Further, the current work also informs the existing literature on task-set formation, specifically the one-shot binding of stimulus-action (S-A) and stimulus-classification (S-C) associations (Henson et al., 2014; Moutsopoulou et al., 2015; Pfeuffer et al., 2017, 2018). That is, presumably, if stimulus-control associations require attention or task-engagement at encoding for successful inclusion into an episodic event-file, then the same property might apply to S-A and S-C associations. Future work should investigate this aspect of task-set creation, as it might also provide critical evidence for the encoding/retrieval distinctions made in recent theoretical proposals (see Frings et al., 2020). Further, the degree to which participants are explicitly aware of the encoding and retrieval process of these episodic event-files is currently not known, but is an interesting avenue for future research.

Conclusion

The episodic control-binding hypothesis predicts that stimulus-control bindings are held in event-files supported by episodic memory to promote contextually appropriate application of cognitive control. In two experiments, we examined how task-focused attention affects the encoding and retrieval of a control process component of event-files.

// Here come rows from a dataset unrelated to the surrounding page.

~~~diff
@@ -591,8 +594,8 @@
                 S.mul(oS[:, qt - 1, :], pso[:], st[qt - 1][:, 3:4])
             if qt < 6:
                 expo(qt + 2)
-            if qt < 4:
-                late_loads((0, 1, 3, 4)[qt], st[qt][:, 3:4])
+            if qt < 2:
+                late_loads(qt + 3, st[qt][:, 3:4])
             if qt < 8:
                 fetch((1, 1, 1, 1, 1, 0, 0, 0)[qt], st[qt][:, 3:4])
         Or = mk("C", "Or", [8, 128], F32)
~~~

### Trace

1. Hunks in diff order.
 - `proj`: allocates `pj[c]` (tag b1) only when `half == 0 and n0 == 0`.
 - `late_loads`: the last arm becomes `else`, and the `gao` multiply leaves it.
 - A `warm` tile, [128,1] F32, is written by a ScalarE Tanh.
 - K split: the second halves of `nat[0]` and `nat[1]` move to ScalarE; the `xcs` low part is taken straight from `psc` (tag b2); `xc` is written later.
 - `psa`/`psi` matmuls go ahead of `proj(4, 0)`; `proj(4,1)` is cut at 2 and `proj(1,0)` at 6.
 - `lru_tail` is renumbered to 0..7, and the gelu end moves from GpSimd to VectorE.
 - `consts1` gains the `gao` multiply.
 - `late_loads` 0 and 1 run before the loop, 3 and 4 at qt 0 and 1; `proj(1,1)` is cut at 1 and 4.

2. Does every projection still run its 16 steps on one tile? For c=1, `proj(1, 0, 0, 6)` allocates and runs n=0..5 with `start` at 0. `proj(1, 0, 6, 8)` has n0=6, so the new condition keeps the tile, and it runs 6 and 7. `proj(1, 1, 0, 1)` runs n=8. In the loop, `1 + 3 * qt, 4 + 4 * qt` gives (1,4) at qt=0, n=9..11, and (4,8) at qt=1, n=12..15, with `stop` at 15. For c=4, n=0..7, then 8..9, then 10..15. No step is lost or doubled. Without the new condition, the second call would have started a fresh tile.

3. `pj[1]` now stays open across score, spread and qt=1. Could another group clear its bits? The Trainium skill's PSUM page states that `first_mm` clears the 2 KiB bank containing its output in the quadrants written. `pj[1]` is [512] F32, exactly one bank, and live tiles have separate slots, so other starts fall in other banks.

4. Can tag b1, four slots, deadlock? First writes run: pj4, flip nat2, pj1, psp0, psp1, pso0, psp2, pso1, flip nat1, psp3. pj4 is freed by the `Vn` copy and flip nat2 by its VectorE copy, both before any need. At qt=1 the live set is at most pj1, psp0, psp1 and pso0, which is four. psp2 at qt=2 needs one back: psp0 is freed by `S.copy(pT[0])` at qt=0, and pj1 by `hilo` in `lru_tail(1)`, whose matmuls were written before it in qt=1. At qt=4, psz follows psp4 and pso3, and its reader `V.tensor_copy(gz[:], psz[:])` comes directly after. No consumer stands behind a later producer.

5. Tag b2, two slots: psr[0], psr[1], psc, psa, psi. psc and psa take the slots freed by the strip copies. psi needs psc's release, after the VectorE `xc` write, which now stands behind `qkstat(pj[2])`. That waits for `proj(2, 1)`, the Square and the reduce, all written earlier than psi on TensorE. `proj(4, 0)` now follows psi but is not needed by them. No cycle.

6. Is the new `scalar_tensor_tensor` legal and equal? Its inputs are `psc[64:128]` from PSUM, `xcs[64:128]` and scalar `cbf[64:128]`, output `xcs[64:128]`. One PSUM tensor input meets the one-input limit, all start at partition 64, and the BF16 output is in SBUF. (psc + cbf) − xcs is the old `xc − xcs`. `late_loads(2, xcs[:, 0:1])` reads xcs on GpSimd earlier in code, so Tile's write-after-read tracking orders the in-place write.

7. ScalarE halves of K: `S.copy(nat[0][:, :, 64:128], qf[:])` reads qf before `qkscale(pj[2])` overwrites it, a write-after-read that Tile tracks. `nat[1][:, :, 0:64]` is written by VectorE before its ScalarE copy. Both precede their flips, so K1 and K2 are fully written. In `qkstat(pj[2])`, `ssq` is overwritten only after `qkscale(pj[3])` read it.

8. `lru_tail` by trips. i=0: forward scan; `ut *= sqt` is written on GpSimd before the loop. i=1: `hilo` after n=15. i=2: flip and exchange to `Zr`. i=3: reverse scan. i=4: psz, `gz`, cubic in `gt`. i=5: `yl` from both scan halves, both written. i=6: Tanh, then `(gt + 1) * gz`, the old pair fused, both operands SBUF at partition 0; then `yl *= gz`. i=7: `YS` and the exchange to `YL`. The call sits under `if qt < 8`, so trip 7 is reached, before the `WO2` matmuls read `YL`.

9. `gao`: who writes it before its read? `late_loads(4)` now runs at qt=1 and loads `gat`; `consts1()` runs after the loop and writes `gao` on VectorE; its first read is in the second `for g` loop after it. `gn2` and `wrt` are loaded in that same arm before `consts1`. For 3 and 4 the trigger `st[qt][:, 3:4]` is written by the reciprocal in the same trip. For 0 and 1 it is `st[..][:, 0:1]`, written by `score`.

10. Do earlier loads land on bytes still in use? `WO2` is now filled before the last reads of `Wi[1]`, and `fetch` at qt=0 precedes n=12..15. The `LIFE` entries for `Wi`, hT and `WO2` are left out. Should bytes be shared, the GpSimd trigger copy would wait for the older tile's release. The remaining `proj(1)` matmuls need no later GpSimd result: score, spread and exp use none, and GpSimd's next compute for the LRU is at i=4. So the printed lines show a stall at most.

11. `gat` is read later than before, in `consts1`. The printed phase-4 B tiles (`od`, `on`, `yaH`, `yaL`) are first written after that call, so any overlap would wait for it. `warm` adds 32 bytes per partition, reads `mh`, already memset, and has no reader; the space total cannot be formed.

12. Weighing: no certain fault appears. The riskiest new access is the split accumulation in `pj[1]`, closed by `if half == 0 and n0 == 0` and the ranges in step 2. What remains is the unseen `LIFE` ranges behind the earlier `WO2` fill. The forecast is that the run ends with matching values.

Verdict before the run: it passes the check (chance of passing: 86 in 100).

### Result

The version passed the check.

In particular, we adjudicated between the possibilities that attention is required for the encoding versus the retrieval process. The former would be in line with the idea that internal control processes are integrated into the event-file in a similar manner as task-relevant stimuli or response features, whereas the latter would suggest stimulus-control bindings are treated similar to response-irrelevant stimulus features. In Experiment 1, we demonstrated that self-reports of MW during encoding interfered with successful deployment of stimulus-control bindings at a later point, but MW during implementation (i.e., retrieval) of stimulus-control bindings does not interfere in their successful deployment. In Experiment 2, we used trial-by-trial pupillometry to show that pre-stimulus attention at encoding predicts the subsequent implementation of stimulus-control bindings better than pre-stimulus attention levels at implementation. Together, these results suggest that encoding of stimulus-control bindings in episodic memory requires active attention and engagement; however, once encoding of a stimulus-control association has occurred, these bindings are automatically deployed to guide behavior when the stimulus reoccurs. This suggests that control states are encoded into event-files in a manner comparable to task-relevant stimulus and response features.